В первые дни после ухода из Норвегии стояла прекраснейшая погода. Северное море было тихо, как гусиный пруд; «Фрам» покачивался не больше, чем когда он стоял в Буннефьорде. Это пришлось тем более кстати, что мы еще не могли похвастать своей полной готовностью к морскому плаванию, когда прошли маяк Фэрдэр и перед нами открылся капризный Скагеррак. За тот короткий промежуток времени, который был в нашем распоряжении, мы не успели принайтовить и прибрать все доставленные в последний момент вещи так, как это было бы желательно; поэтому свежий ветер при выходе из фьорда был бы довольно неприятен. Теперь же все удалось устроить прекрасно. Правда, мы работали день и ночь. Мне рассказывали, что будто бы морская болезнь сильно свирепствовала на «Фраме» в прошлые плавания. Но мы легко избегли и этого испытания. Почти все участники экспедиции были привычными моряками, а у тех немногих, которые, может быть, отличались не такой уж нечувствительностью к этому, была для тренировки целая неделя хорошей погоды. И поэтому, насколько я знаю, у нас не было ни одного случая этой неприятной и, по справедливости, страшной повальной болезни.
Пройдя Доггер-банку, мы встретили весьма благоприятный северо-восточный ветер.

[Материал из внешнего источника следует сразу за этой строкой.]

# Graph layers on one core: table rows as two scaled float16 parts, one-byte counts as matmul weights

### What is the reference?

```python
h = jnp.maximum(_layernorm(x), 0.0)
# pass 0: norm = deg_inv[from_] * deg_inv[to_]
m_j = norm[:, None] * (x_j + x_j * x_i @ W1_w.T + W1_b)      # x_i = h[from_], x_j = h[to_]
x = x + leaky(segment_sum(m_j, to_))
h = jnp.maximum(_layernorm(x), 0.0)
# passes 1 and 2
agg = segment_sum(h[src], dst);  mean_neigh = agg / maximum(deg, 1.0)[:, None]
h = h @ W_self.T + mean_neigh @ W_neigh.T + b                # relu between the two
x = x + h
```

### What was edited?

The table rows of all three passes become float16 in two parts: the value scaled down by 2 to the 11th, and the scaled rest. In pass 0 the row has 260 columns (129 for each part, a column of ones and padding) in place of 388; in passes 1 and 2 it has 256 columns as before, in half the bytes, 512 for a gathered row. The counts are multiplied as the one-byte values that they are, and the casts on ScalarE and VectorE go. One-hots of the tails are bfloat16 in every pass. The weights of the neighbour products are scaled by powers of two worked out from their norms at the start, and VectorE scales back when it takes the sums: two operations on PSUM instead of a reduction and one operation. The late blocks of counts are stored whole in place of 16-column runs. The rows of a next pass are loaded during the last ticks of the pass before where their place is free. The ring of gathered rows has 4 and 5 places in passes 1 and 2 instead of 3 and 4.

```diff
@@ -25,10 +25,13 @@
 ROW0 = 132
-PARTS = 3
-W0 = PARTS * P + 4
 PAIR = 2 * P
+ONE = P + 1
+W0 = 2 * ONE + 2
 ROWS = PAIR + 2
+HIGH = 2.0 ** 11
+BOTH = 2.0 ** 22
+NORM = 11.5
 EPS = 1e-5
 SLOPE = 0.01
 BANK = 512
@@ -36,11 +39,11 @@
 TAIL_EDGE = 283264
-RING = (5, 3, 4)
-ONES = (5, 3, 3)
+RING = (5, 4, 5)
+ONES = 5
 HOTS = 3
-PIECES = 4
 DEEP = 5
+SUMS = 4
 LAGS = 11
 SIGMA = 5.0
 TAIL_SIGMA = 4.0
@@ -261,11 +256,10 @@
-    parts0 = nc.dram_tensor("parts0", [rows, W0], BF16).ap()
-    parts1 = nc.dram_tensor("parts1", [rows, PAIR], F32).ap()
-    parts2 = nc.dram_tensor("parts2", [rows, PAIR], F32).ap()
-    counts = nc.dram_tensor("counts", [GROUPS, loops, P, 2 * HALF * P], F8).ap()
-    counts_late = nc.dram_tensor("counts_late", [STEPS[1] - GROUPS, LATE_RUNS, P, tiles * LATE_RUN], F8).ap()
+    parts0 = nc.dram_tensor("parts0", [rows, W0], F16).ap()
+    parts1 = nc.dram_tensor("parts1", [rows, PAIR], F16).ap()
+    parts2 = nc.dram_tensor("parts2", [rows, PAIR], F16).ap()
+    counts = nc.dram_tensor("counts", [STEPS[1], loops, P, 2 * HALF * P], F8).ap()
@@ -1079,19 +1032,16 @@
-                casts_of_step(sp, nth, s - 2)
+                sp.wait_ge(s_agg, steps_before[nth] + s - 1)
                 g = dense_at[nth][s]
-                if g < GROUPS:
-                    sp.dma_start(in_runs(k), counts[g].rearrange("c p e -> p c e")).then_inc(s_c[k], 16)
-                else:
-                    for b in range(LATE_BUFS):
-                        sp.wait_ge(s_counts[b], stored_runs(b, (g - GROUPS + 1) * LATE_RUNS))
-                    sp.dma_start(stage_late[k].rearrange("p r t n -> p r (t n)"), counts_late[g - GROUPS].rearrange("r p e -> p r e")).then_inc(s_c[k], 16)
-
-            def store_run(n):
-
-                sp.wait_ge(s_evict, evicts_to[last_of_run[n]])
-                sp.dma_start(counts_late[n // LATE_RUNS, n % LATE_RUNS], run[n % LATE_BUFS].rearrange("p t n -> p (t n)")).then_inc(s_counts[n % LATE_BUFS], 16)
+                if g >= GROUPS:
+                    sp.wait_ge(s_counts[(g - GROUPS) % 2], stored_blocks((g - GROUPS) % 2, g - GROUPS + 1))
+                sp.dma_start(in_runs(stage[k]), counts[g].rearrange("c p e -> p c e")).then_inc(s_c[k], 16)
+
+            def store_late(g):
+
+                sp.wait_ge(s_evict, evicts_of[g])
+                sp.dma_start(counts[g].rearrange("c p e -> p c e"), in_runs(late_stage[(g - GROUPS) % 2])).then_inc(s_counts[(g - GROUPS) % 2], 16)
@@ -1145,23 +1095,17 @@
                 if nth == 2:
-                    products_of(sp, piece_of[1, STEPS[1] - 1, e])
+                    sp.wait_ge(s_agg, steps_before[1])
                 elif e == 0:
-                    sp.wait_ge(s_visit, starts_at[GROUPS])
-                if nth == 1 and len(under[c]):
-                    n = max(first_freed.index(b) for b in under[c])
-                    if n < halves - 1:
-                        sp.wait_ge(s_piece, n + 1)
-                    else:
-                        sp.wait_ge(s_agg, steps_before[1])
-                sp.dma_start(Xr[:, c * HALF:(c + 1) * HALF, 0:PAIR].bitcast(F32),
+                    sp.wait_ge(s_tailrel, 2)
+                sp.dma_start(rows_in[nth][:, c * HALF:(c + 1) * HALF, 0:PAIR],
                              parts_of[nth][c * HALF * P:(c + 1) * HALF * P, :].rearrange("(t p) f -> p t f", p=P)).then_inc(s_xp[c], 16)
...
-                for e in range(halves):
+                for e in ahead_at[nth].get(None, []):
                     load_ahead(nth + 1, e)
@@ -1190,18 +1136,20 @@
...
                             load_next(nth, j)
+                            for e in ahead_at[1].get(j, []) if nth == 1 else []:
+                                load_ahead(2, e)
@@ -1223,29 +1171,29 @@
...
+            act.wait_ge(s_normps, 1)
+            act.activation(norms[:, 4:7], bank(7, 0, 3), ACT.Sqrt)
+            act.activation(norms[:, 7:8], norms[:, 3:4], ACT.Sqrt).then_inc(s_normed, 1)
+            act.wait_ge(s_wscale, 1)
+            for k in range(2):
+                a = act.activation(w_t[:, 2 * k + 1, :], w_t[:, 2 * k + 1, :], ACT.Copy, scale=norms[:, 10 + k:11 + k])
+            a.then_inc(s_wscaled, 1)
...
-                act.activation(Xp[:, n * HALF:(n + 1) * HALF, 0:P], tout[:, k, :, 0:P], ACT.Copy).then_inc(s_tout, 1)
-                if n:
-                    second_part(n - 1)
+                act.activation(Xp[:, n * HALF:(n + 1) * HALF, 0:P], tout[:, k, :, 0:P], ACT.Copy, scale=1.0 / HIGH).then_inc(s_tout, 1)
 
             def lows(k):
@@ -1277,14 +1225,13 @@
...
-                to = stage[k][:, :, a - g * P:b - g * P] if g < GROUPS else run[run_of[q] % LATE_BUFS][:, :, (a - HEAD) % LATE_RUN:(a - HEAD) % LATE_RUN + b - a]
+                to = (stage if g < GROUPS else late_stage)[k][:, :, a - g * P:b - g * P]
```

Теперь с помощью парусов можно было немного увеличить не совсем головокружительную скорость, которую в состоянии был порождать наш мотор. Перед нашим отплытием циркулировали самые противоречивые сведения о достоинствах «Фрама» как парусного судна. Утверждали, что судно вообще не сдвинется с места на воде. С таким же убеждением поддерживалось и противоположное мнение: «Фрам» – настоящий крейсер по своей быстроте. Как полагается, истина и в данном случае находилась посредине между двумя крайностями.

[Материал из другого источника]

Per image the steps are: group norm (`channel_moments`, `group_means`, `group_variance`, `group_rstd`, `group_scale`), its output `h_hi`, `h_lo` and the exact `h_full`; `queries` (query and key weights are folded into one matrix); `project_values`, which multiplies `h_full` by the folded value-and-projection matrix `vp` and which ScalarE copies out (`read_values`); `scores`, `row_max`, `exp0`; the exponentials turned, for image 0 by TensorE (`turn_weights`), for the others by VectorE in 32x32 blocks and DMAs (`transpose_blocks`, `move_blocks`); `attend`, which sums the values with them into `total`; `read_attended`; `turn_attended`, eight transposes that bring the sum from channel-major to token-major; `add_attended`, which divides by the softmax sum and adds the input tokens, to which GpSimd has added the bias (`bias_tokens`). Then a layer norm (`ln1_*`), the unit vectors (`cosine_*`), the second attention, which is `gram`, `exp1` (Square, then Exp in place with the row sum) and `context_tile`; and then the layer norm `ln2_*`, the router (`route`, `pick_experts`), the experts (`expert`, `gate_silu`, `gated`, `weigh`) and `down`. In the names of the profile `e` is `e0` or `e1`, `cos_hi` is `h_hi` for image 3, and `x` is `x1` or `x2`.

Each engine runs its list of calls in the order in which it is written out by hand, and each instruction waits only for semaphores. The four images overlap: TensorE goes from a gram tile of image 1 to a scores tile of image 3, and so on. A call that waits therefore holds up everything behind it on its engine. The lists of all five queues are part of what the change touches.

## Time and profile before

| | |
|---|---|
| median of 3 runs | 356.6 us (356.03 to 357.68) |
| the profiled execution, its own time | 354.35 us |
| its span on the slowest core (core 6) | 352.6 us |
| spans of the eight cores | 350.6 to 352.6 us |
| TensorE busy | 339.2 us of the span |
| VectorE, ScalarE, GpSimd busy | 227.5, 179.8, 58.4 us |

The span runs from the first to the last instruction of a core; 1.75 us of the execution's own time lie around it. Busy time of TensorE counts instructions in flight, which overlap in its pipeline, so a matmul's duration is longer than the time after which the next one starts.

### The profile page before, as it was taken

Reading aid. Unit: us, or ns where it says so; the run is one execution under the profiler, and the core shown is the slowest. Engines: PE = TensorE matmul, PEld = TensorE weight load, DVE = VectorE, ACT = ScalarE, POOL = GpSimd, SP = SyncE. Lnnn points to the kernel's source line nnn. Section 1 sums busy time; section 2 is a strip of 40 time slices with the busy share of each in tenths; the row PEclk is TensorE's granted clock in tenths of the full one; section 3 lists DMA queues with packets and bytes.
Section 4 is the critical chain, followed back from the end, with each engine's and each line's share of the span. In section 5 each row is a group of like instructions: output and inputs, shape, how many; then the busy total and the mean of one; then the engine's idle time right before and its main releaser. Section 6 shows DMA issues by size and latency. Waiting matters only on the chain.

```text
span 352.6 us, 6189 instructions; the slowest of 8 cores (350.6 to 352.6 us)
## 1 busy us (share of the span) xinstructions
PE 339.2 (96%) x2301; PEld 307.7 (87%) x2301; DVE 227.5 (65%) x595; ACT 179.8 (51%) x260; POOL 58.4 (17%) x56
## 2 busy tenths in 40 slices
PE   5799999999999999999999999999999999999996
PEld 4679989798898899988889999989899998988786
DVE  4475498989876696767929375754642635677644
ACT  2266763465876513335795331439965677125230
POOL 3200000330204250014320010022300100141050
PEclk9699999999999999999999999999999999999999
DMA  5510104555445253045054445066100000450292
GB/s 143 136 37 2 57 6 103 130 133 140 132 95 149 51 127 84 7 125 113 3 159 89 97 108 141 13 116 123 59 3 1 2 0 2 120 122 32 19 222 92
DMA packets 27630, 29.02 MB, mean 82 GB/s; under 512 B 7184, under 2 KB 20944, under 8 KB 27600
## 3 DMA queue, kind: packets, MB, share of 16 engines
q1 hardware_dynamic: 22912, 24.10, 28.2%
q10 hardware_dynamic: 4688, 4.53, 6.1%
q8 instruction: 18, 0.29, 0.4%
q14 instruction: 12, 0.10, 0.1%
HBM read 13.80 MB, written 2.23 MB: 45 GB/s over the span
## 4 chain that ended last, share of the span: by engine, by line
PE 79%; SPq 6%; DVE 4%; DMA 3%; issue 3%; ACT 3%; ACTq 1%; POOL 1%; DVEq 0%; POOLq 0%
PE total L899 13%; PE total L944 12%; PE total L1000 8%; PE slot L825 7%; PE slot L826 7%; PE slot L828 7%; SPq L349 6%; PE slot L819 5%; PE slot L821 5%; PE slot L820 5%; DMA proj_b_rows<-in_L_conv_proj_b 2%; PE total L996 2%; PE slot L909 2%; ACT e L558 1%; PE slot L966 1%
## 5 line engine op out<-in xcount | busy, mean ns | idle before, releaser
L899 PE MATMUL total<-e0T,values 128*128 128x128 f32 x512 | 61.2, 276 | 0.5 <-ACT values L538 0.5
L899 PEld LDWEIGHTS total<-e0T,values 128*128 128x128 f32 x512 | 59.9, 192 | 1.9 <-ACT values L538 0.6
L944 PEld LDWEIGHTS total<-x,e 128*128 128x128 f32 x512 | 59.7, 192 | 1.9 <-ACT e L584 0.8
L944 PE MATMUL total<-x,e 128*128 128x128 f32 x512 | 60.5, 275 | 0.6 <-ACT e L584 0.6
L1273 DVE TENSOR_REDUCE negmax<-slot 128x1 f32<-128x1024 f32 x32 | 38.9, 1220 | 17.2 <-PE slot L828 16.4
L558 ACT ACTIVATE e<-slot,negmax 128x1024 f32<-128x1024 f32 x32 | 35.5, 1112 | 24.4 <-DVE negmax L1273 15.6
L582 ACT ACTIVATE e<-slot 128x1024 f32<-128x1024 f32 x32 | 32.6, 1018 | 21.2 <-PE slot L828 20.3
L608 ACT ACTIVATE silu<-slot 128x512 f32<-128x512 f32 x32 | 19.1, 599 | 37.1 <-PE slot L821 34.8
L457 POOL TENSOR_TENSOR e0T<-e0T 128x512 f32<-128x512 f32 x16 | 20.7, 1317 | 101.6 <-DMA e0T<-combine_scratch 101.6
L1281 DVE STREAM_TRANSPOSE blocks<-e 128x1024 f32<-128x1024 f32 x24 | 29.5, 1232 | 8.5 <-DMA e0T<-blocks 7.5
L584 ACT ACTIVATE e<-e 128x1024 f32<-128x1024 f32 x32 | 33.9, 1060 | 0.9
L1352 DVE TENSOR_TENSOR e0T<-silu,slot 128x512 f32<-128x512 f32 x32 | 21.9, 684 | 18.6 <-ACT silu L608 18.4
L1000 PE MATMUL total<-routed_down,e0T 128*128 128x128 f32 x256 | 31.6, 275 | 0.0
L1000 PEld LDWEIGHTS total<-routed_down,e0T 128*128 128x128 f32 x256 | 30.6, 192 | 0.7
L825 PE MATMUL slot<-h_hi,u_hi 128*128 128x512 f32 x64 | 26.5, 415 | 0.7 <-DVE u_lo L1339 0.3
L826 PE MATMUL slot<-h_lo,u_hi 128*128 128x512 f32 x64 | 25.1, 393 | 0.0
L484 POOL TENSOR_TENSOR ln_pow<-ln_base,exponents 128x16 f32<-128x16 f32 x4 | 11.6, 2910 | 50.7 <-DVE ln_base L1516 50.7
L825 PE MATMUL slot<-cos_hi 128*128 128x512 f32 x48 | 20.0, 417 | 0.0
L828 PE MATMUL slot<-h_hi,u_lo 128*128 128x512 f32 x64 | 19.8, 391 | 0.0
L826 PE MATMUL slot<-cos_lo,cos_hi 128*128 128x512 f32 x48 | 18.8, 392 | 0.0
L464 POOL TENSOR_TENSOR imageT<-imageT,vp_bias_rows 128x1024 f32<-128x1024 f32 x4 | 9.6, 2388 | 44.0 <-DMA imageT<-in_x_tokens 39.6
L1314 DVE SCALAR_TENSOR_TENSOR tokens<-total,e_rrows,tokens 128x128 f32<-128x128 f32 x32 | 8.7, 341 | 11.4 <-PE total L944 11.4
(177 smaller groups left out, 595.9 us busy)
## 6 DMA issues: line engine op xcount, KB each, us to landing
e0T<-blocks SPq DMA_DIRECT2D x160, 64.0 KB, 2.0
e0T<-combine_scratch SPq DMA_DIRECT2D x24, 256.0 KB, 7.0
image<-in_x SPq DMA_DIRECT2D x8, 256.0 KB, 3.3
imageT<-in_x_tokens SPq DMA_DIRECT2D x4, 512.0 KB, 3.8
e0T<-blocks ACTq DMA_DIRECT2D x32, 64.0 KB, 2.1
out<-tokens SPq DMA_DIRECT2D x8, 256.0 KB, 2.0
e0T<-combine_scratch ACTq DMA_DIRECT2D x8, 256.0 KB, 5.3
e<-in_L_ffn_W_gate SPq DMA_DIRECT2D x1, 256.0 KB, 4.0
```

Наше судно вовсе не было гоночным, но и не упрямилось во что бы то ни стало. Со свежим норд-остом мы шли к Английскому каналу со скоростью семь узлов и этим пока были вполне довольны. Нам нужно было удержать попутный ветер и пройти с ним через пролив у Дувра, а по возможности и большую часть всего Ла-Манша. Ведь мощность нашей машины была слишком ограничена, чтобы ею можно было пользоваться для плавания против ветра. В таких случаях нам приходилось прибегать к тому способу продвижения вперед, которым обладает парусник, а именно – лавировать. Но крейсировать в Английском канале – одном из самых оживленных участков моря на земном шаре – уже само по себе малоприятное занятие. Для нас же оно было еще хуже, так как это значительно сокращало бы время, остававшееся для океанографических исследований. Однако восточный ветер продолжал держаться с похвальным усердием. В два дня мы прошли Английский канал, а уже через неделю после ухода из Норвегии могли взять первую океанографическую станцию в намеченном по плану месте.

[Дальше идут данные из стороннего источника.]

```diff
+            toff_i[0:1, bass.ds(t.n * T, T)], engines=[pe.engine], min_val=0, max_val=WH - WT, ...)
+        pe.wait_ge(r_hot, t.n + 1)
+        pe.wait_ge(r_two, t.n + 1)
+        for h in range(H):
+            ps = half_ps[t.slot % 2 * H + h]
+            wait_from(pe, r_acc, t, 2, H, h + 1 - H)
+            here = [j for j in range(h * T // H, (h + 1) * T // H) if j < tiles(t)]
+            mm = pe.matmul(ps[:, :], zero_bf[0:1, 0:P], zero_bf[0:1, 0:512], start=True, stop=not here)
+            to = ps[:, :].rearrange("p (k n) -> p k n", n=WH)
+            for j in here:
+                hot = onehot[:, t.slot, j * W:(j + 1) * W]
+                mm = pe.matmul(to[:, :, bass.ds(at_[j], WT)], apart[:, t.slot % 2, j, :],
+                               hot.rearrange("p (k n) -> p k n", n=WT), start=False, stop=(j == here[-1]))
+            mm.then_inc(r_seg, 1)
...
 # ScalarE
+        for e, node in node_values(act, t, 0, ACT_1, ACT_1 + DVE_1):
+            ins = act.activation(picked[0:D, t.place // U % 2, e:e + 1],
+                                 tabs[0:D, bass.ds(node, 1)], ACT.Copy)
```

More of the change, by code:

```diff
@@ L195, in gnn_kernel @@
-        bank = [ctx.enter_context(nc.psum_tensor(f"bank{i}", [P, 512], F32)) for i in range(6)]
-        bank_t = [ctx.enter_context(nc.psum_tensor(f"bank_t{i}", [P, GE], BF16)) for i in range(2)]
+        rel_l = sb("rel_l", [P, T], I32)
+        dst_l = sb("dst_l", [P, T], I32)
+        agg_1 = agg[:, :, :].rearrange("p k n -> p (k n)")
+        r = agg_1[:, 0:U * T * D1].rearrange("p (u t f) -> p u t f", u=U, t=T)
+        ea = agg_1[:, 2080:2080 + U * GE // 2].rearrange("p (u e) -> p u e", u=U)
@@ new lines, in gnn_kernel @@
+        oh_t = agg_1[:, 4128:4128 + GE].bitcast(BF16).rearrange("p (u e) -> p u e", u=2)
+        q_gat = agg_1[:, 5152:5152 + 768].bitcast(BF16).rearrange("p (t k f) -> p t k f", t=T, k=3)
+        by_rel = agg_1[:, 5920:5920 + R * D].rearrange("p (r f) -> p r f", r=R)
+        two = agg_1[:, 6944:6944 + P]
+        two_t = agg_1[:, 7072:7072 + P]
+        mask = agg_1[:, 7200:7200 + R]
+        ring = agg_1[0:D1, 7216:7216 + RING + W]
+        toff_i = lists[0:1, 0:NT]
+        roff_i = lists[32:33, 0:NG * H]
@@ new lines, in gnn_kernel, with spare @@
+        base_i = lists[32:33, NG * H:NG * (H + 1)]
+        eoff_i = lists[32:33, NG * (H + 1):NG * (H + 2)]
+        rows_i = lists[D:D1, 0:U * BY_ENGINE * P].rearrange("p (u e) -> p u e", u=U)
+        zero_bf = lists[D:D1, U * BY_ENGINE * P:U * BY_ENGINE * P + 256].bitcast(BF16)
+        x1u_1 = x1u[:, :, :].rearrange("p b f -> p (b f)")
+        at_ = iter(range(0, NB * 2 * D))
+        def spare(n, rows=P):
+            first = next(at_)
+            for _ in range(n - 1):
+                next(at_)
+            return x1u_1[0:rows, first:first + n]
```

До сих пор все шло как нельзя более гладко. Но вот для разнообразия появились и затруднения. Прежде всего в отношении неблагоприятной погоды. Стоит только северо-западному ветру начать задувать в северной части Атлантического океана, и он уж зарядит надолго и всерьез, пока наконец не утихнет. И теперь он не отказался от своей старой привычки. Мы не только не продвигались на запад, но одно время даже опасались, что нас отнесет к ирландским берегам. Однако до этого не дошло, но вскоре мы оказались вынужденными значительно укоротить первоначально намеченный путь. Причиной, содействовавшей этому решению, было еще и то обстоятельство, что мотор наш задурил. Нефть ли, машина ли сама были тут виноваты, машинист не мог выяснить хорошенько. Приходилось поэтому, пока еще было время, возвращаться домой на тот случай, если потребуется сколько-нибудь значительный ремонт. Несмотря на эти затруднения, мы все же собрали приличную коллекцию проб воды и измерений температуры на разных глубинах, а затем в первых числах июля взяли курс на Норвегию, имея своей целью Берген.